## Exercise:
From the data below, copy exactly the lines that lie between the one holding "PsumBankConflict: PSUM bank" and the one holding "Current Instruction I-2287", including both, and nothing more.

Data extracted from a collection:
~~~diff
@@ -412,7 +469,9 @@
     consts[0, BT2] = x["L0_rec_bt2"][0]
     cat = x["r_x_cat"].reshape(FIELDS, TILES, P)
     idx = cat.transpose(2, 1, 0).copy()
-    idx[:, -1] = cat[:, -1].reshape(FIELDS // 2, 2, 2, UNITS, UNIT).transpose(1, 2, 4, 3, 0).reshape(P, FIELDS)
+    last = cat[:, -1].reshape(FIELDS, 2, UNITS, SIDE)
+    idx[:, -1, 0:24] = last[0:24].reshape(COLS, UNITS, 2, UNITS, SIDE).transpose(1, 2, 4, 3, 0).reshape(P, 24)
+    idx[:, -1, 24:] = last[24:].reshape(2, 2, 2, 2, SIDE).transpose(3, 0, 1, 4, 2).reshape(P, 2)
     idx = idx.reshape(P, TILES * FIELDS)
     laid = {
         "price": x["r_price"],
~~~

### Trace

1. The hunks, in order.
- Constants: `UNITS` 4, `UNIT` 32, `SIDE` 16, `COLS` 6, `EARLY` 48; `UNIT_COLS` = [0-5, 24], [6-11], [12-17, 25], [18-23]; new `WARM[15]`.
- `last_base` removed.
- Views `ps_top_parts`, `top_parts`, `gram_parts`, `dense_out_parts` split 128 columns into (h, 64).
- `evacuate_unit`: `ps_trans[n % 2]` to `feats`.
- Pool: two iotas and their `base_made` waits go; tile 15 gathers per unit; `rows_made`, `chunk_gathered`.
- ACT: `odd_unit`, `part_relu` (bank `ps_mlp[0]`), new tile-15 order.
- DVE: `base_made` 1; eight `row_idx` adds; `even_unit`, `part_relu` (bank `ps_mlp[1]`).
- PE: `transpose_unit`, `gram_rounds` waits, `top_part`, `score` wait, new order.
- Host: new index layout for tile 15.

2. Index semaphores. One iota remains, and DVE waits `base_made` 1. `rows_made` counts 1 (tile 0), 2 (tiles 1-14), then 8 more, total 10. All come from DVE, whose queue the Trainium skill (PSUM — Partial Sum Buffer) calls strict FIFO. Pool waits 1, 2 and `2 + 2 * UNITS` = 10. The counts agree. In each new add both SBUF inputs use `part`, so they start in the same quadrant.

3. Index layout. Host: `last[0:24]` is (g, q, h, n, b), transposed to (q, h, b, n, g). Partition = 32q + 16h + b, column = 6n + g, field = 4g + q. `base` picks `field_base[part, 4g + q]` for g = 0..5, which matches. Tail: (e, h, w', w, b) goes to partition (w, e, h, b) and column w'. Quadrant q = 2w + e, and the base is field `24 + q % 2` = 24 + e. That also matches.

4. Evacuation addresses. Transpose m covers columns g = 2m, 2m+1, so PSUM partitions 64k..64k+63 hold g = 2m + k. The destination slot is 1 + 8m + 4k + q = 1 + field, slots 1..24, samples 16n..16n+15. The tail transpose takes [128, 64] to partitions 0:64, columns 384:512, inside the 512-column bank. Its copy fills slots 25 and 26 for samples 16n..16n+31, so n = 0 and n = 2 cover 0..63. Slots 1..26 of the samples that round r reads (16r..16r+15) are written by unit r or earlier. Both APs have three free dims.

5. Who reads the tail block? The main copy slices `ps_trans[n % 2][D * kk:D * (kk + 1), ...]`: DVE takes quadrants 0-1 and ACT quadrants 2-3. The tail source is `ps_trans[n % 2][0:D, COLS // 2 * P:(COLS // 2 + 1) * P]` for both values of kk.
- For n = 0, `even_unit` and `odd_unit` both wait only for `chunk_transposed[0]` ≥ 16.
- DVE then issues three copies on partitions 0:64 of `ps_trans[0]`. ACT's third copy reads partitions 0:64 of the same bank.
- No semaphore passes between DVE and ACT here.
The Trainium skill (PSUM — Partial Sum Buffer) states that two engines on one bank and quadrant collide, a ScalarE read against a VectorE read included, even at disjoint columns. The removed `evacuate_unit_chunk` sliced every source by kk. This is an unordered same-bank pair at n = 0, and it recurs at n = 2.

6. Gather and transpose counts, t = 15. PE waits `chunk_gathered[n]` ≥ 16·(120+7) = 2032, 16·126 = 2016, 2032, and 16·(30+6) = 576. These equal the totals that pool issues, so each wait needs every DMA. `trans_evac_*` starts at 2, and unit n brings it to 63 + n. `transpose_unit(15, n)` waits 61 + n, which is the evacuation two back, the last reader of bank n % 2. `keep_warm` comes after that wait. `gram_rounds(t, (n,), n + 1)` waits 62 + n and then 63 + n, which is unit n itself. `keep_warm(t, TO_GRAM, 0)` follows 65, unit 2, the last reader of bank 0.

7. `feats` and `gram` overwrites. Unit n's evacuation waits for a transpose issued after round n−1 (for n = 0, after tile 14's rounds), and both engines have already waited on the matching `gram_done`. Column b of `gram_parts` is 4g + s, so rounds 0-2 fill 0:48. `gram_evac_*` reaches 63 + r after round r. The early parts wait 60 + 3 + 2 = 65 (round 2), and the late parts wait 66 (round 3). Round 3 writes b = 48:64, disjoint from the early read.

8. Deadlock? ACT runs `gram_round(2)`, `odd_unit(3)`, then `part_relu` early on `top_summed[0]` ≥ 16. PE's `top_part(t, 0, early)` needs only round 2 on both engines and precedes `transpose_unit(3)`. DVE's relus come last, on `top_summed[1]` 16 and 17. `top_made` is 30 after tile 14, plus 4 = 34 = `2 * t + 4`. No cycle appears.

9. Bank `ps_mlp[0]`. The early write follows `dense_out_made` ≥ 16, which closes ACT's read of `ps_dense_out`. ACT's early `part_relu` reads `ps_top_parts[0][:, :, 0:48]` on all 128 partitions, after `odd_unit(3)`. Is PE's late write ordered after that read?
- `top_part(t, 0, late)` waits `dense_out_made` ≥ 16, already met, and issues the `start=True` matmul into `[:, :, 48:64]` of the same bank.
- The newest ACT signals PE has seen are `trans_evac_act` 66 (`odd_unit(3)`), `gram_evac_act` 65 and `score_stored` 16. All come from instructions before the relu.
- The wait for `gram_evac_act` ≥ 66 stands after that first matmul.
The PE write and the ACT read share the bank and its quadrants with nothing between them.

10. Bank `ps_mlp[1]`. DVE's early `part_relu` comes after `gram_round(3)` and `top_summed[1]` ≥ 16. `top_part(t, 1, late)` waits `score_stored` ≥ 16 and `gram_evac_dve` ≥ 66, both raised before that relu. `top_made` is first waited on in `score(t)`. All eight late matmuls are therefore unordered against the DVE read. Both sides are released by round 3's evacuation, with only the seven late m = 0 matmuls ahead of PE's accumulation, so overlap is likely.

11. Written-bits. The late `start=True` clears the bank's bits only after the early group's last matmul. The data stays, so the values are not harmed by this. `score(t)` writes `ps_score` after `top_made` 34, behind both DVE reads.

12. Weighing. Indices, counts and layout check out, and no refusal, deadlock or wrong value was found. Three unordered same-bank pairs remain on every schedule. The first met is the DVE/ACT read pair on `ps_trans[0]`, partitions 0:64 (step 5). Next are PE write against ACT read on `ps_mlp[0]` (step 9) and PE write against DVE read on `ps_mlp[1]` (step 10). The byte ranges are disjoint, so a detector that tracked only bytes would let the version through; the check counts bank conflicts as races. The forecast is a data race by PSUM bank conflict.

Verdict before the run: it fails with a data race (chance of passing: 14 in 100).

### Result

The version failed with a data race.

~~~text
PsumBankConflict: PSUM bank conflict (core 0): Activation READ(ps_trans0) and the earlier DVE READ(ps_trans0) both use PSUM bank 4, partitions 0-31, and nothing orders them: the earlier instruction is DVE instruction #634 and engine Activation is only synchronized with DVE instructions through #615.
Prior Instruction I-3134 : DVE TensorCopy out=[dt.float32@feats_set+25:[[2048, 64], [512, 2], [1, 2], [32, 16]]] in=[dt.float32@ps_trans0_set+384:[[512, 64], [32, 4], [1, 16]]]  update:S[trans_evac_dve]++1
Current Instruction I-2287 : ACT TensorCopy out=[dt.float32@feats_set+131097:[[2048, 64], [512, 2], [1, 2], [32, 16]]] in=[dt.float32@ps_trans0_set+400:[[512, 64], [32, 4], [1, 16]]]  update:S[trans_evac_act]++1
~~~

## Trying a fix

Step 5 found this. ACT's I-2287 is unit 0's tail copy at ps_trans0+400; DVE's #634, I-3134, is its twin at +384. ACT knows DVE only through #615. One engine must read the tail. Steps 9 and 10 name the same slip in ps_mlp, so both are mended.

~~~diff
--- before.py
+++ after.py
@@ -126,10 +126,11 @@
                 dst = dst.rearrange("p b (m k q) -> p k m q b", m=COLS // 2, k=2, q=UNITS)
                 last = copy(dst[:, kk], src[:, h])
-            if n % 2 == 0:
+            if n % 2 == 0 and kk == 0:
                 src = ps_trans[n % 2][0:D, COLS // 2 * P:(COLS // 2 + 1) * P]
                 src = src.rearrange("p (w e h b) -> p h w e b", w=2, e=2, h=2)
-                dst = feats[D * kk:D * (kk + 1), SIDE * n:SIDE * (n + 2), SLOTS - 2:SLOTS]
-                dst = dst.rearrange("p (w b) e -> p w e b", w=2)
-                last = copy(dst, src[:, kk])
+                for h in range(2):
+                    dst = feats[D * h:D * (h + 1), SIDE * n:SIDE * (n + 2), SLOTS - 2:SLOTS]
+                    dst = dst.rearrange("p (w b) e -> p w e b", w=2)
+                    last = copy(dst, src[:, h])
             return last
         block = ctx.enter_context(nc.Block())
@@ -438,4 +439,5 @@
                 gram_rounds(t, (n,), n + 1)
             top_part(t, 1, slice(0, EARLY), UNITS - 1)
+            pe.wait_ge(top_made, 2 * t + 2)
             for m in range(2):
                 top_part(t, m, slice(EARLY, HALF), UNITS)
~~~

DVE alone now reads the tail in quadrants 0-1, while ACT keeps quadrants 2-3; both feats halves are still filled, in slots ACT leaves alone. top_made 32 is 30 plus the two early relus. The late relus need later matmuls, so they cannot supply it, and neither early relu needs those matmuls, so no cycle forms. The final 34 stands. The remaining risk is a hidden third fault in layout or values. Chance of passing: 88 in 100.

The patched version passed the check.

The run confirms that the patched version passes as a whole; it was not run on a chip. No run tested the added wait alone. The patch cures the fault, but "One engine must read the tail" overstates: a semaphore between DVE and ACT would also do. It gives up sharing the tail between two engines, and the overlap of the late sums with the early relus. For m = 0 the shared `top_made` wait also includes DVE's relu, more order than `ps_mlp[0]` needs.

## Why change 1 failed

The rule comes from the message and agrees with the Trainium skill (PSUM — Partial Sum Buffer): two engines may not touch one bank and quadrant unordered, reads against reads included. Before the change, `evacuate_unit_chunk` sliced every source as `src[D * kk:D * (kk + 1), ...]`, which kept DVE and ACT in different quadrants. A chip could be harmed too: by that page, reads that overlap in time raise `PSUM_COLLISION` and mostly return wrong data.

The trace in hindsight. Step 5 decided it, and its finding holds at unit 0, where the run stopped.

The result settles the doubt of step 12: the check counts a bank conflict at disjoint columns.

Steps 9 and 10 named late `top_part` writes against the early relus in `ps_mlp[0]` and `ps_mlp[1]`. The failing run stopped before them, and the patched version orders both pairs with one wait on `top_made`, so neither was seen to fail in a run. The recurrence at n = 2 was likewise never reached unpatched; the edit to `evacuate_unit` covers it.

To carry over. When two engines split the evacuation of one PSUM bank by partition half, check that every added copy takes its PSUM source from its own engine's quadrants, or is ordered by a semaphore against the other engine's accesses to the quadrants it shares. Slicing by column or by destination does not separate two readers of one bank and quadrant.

## Answer to the exercise:
PsumBankConflict: PSUM bank conflict (core 0): Activation READ(ps_trans0) and the earlier DVE READ(ps_trans0) both use PSUM bank 4, partitions 0-31, and nothing orders them: the earlier instruction is DVE instruction #634 and engine Activation is only synchronized with DVE instructions through #615.
Prior Instruction I-3134 : DVE TensorCopy out=[dt.float32@feats_set+25:[[2048, 64], [512, 2], [1, 2], [32, 16]]] in=[dt.float32@ps_trans0_set+384:[[512, 64], [32, 4], [1, 16]]]  update:S[trans_evac_dve]++1
Current Instruction I-2287 : ACT TensorCopy out=[dt.float32@feats_set+131097:[[2048, 64], [512, 2], [1, 2], [32, 16]]] in=[dt.float32@ps_trans0_set+400:[[512, 64], [32, 4], [1, 16]]]  update:S[trans_evac_act]++1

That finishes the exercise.